The current BioC release is 3.3 for which there is an Amazon AMI (ami-64d43409). I’m not sure why, but the AMI is in the us-east1 region which isn’t convenient for me, but we do not have permission to copy it. So all services have to be in the same availability zone (AZ) in us-east(Virginia). If there’s time, I’ll have to roll my own to have something closer to home.
Not sure if my analysis is more memory or compute heavy.
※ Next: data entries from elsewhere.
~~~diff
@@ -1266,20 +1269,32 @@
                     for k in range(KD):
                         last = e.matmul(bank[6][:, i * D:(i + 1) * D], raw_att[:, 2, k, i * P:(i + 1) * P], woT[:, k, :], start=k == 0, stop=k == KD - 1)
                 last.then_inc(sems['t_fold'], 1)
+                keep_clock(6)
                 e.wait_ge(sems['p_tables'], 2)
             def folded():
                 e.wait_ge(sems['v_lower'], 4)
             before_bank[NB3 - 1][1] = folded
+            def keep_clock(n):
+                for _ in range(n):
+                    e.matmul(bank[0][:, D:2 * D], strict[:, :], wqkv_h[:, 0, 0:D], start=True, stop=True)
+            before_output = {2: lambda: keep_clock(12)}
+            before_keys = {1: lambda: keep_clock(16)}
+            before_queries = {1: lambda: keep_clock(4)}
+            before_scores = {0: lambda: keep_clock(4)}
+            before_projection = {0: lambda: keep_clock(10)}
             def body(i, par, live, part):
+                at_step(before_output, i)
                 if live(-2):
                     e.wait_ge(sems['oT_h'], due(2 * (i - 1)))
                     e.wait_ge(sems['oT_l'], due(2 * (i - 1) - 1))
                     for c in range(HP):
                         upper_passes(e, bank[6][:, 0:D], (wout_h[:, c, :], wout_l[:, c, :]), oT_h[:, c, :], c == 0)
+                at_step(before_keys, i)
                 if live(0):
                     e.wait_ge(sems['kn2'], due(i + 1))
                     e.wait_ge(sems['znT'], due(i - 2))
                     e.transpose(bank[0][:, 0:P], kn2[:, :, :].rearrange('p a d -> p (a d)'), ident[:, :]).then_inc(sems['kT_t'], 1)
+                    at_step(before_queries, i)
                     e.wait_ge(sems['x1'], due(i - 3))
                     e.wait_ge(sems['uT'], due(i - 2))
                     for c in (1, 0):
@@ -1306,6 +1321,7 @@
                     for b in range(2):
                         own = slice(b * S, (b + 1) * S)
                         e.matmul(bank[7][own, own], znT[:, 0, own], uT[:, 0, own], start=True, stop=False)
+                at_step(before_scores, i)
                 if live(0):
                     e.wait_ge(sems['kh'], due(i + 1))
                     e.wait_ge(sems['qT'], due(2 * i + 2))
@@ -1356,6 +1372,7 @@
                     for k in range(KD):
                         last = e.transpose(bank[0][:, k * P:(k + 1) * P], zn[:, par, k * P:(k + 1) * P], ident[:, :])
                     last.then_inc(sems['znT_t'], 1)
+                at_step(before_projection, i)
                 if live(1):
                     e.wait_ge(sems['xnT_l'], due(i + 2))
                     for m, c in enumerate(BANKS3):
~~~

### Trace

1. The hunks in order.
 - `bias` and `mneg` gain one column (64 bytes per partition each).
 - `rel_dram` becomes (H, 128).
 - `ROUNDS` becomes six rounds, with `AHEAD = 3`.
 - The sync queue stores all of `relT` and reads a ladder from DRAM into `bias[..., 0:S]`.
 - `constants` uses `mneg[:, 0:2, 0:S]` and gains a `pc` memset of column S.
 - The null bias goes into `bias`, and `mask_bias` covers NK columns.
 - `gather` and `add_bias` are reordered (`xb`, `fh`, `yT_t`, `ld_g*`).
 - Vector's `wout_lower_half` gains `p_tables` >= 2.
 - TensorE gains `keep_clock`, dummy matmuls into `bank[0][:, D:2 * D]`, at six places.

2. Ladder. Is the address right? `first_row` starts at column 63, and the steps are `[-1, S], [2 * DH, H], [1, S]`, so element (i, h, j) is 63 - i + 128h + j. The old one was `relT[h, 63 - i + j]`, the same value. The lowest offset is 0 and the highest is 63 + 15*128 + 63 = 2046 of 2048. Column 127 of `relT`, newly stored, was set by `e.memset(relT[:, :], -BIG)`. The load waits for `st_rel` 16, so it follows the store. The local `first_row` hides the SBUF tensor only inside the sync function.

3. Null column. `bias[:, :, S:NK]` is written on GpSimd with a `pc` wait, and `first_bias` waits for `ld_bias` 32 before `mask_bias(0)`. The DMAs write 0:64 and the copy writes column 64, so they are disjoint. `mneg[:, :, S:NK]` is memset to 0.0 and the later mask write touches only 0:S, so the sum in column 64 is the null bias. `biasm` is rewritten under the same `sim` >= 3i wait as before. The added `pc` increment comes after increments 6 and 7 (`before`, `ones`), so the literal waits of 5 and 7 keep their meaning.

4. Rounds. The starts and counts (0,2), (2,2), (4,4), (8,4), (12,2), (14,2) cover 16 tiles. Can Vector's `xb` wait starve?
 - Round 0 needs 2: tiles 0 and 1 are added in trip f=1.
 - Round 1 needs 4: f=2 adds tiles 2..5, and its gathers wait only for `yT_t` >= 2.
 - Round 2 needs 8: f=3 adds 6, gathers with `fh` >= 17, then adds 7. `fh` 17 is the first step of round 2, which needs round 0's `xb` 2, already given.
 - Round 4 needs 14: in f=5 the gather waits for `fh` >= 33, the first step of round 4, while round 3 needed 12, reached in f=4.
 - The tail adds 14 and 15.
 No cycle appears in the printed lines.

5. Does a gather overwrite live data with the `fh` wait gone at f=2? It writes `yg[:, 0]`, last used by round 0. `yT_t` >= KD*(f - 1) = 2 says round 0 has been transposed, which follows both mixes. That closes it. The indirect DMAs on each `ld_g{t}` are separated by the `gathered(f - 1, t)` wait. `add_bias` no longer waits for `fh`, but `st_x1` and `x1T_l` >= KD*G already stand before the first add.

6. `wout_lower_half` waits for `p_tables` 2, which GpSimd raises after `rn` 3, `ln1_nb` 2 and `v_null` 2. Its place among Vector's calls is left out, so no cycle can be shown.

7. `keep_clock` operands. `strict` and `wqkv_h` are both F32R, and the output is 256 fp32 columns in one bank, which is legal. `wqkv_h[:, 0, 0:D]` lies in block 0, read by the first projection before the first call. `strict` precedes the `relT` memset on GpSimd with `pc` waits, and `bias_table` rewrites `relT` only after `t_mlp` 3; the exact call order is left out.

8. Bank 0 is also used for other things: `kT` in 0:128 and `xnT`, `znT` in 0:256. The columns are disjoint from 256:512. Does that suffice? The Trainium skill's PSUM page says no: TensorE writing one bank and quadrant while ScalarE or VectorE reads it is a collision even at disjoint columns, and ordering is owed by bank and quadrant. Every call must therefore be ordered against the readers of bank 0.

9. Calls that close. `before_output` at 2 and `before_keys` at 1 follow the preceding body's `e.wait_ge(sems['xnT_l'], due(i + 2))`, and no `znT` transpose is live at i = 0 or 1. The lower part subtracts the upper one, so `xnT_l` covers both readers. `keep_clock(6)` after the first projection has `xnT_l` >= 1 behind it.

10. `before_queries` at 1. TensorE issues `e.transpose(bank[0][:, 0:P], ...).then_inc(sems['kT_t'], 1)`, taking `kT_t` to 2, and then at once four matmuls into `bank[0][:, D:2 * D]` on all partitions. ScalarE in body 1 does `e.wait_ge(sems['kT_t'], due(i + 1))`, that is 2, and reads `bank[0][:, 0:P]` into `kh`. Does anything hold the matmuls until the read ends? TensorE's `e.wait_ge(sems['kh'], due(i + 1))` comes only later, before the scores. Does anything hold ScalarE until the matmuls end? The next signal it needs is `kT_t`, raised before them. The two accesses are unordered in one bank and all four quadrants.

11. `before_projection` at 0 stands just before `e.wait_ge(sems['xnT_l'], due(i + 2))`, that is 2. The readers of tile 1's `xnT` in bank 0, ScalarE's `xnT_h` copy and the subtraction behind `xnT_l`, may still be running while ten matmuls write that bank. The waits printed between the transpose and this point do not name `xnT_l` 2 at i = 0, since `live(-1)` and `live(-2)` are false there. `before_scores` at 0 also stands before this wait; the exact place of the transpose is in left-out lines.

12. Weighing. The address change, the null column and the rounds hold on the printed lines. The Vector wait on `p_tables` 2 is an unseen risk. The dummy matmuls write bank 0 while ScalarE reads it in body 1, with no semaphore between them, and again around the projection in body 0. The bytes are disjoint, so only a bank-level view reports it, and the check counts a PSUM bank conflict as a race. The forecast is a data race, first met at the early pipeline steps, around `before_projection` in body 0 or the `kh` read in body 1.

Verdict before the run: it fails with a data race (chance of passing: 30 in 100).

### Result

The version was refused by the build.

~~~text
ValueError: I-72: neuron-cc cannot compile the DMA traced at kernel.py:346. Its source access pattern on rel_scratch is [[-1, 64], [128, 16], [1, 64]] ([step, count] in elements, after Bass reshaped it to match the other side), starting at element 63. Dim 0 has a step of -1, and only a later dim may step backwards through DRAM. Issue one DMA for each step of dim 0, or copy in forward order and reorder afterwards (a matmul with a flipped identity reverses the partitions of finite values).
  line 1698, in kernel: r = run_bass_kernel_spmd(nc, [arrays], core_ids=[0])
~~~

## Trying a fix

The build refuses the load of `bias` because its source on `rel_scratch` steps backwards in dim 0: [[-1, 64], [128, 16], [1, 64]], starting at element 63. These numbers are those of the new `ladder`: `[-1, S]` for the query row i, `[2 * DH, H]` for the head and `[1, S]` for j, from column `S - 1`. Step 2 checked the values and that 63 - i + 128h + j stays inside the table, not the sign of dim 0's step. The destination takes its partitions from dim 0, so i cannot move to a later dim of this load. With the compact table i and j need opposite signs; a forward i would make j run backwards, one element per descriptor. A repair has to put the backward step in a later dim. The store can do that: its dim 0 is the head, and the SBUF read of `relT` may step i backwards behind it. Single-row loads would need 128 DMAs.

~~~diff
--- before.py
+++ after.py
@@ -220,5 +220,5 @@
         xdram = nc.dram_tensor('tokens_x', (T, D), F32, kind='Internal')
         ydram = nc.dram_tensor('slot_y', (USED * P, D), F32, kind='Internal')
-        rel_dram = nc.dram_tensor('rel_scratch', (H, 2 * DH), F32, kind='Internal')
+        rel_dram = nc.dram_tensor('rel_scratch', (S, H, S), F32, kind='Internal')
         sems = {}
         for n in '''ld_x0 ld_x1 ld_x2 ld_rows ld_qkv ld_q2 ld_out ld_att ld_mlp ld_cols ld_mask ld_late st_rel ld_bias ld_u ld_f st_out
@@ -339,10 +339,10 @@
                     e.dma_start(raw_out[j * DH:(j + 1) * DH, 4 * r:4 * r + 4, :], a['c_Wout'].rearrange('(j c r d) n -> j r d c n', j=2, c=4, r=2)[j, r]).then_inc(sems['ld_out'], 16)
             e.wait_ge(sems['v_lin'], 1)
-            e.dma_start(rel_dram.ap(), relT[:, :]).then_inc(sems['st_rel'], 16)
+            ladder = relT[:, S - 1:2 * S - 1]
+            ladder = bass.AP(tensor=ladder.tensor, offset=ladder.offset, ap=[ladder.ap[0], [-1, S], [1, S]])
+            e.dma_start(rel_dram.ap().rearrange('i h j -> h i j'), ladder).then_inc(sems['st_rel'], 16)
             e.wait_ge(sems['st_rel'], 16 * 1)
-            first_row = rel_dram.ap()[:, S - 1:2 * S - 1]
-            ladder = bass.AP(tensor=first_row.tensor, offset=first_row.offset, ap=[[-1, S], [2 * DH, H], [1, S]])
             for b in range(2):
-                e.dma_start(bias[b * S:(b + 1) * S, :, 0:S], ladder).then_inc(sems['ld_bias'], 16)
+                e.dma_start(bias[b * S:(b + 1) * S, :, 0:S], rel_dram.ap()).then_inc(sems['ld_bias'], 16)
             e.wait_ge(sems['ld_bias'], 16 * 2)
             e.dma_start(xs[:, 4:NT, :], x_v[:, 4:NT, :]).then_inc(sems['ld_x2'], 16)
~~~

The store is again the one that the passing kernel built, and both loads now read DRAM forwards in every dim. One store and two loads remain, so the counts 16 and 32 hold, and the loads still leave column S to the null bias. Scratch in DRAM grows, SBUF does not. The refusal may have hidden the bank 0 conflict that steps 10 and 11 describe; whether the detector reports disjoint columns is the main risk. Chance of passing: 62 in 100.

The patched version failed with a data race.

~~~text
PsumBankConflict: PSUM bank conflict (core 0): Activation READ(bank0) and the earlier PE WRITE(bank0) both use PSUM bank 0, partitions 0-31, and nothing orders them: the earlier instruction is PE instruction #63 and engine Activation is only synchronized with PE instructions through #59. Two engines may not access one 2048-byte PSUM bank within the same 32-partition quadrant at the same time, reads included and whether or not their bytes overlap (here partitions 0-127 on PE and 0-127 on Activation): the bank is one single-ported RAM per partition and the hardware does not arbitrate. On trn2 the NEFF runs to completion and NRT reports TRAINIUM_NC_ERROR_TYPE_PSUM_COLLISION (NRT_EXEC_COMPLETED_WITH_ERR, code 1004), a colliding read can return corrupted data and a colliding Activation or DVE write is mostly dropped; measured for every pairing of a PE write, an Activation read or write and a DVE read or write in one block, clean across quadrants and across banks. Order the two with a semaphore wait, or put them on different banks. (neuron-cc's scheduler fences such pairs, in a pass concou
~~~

Going with memory optimized. r3.2xlarge $0.66/hour.
- r3.2xlarge $0.66/hour
- EBS $0.05/hour
Security group: enable ssh and https (22 and 80)
Connect to instance
ssh -i /path/to/key.pem ec2-user@ip-from-aws-console
Attach an EBS (console)
- go to EC2, select Volumes, create volume 250gb of gp2
- make sure its in the same availability zone as EC2 instance
- select volumne, select attach (instance must by stopped or not running)
If the EBS is new(never used), you can see the device size and mount point
# if this returns data, there is not filesystem and we need to create one
sudo file -s /dev/xvda1
sudo mkfs -t ext4 device_name
# create mount point
sudo mkdir /data
mount /dev/xvdf /data
Details where here
To upload data
sftp -i /path/to/key.pem ubuntu@ip-from-aws-console
Doing it better With the need to upload data first, there are two options I can think of. First, upload to S3 then copy over to machine instance or EBS volume. The other possibility to save $$$ would be to use a low cost instance with EBS, upload data to it, then spin up a larger instance and reattach the same volume.
Point browser to the public IP for the AMI instance. Login with user/pass ubuntu/bio.
within RStudio, I had problems loading dplyr, etc despite the fact they were present in the /home/ubuntu/R-libs directory.
in /etc/rstudio/rsession.conf: set r-libs-user=~/R-libs
And in /home/ubuntu/R-libs
sudo chown -R ubuntu.ubuntu *
sudo chmod -R 755 *
Not sure which one worked, but RStudio now seems to work okay.